Collected data entries:
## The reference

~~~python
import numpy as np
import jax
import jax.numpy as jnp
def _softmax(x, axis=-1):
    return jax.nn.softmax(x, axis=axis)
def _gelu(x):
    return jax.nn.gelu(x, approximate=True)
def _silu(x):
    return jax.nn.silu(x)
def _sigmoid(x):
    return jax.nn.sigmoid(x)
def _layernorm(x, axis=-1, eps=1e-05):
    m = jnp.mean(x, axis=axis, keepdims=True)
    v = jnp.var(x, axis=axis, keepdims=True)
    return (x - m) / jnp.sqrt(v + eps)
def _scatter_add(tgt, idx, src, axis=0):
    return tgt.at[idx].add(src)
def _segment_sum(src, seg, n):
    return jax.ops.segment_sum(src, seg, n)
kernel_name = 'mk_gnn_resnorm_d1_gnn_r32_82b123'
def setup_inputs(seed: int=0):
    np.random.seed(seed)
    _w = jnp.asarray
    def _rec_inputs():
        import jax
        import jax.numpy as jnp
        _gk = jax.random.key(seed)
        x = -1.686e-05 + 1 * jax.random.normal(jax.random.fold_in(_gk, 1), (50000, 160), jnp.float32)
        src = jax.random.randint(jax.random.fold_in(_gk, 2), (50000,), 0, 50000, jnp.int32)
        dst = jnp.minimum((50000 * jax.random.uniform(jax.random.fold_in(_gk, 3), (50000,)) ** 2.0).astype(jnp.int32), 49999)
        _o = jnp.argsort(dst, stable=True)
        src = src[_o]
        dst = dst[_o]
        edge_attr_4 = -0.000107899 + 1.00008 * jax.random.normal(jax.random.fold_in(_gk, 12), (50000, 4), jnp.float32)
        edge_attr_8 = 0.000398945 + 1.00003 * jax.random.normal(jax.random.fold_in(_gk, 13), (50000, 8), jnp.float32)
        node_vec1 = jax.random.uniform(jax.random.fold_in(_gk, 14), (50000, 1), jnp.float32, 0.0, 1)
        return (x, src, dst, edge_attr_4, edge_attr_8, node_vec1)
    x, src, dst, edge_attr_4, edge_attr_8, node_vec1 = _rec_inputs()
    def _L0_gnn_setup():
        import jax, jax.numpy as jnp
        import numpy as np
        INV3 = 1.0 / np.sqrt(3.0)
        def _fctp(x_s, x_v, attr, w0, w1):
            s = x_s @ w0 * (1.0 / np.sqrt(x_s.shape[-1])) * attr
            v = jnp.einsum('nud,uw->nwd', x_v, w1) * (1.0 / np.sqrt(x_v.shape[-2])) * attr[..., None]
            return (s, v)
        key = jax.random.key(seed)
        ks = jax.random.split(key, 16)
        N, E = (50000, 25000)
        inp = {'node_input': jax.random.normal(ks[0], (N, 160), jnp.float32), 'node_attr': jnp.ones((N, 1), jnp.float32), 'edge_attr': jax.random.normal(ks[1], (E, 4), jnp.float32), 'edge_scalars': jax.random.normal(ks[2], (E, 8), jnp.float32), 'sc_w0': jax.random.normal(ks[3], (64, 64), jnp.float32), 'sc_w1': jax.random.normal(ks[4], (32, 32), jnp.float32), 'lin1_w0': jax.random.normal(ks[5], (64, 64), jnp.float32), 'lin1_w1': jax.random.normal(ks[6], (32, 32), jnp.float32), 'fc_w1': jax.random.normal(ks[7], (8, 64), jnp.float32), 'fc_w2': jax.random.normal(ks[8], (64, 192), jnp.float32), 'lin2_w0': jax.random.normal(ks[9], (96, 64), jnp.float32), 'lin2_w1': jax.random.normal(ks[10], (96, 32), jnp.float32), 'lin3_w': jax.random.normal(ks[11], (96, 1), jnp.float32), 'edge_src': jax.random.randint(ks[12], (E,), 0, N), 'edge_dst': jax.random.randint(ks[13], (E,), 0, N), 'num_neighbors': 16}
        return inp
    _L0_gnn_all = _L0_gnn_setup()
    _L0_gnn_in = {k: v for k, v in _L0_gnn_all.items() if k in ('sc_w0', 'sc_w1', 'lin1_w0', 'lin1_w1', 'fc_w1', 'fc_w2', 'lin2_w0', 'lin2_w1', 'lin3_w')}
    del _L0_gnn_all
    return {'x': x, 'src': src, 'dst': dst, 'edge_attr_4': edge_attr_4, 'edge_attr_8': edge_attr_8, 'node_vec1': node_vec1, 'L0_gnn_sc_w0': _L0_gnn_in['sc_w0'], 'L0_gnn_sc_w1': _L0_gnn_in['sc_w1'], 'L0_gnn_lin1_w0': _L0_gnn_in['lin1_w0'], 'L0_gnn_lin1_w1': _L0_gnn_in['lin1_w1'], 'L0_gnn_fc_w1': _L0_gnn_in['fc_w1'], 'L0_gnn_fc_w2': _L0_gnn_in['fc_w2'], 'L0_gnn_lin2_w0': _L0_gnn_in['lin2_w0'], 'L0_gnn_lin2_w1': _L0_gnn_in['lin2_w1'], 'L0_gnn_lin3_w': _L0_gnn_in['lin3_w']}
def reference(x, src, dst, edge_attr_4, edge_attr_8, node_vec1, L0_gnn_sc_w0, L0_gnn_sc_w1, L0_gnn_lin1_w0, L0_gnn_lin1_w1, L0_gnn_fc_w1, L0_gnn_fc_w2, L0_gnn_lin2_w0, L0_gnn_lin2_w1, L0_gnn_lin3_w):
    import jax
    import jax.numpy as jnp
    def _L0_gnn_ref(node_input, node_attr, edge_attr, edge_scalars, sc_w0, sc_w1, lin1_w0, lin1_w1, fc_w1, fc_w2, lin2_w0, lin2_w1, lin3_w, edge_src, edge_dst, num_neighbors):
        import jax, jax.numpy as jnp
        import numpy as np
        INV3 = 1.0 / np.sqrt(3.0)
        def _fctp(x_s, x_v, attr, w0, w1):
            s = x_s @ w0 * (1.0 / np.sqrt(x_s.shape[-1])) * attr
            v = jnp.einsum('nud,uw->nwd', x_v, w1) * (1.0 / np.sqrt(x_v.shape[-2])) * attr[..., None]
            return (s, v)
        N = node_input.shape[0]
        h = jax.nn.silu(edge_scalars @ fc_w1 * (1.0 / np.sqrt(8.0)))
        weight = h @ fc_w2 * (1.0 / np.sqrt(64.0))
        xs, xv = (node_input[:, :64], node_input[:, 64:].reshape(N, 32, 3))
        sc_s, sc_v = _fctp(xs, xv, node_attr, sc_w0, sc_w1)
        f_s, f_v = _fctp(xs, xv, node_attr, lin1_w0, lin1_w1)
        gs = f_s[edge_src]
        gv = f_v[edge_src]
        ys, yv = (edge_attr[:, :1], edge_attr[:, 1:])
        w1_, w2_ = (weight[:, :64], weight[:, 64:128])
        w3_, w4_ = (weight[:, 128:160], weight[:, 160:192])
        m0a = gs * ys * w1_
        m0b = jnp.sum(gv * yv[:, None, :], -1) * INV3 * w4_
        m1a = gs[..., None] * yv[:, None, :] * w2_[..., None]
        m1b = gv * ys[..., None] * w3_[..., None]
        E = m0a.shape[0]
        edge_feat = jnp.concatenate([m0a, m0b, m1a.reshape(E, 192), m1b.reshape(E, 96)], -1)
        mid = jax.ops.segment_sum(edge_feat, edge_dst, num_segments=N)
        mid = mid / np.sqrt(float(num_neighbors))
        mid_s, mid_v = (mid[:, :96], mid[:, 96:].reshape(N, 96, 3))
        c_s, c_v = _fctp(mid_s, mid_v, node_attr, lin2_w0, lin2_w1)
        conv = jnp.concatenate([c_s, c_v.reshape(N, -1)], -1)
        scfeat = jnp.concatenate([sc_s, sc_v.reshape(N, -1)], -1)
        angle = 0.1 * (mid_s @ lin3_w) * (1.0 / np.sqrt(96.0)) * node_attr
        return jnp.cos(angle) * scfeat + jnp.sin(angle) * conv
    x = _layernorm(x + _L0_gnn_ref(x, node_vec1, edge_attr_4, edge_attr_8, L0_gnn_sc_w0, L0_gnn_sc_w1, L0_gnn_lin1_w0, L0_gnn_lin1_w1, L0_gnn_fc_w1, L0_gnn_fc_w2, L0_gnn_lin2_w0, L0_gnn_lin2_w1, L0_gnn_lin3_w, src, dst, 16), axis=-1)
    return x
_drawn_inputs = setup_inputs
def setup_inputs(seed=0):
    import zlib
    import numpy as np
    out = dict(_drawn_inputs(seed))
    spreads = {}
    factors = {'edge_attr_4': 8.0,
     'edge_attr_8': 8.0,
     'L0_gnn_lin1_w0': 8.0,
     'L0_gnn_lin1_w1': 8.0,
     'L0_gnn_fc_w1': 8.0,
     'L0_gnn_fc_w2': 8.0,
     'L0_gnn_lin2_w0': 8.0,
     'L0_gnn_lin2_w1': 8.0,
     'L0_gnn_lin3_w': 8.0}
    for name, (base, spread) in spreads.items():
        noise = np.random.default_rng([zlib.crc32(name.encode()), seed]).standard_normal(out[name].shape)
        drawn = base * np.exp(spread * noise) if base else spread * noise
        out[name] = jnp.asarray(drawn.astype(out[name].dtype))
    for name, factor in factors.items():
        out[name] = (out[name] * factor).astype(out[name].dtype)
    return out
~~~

What to do: Copy out the lines of the data where the string "numpy" occurs.

Response below:
import numpy as np
import jax.numpy as jnp
        import jax.numpy as jnp
        import jax, jax.numpy as jnp
        import numpy as np
    import jax.numpy as jnp
        import jax, jax.numpy as jnp
        import numpy as np
    import numpy as np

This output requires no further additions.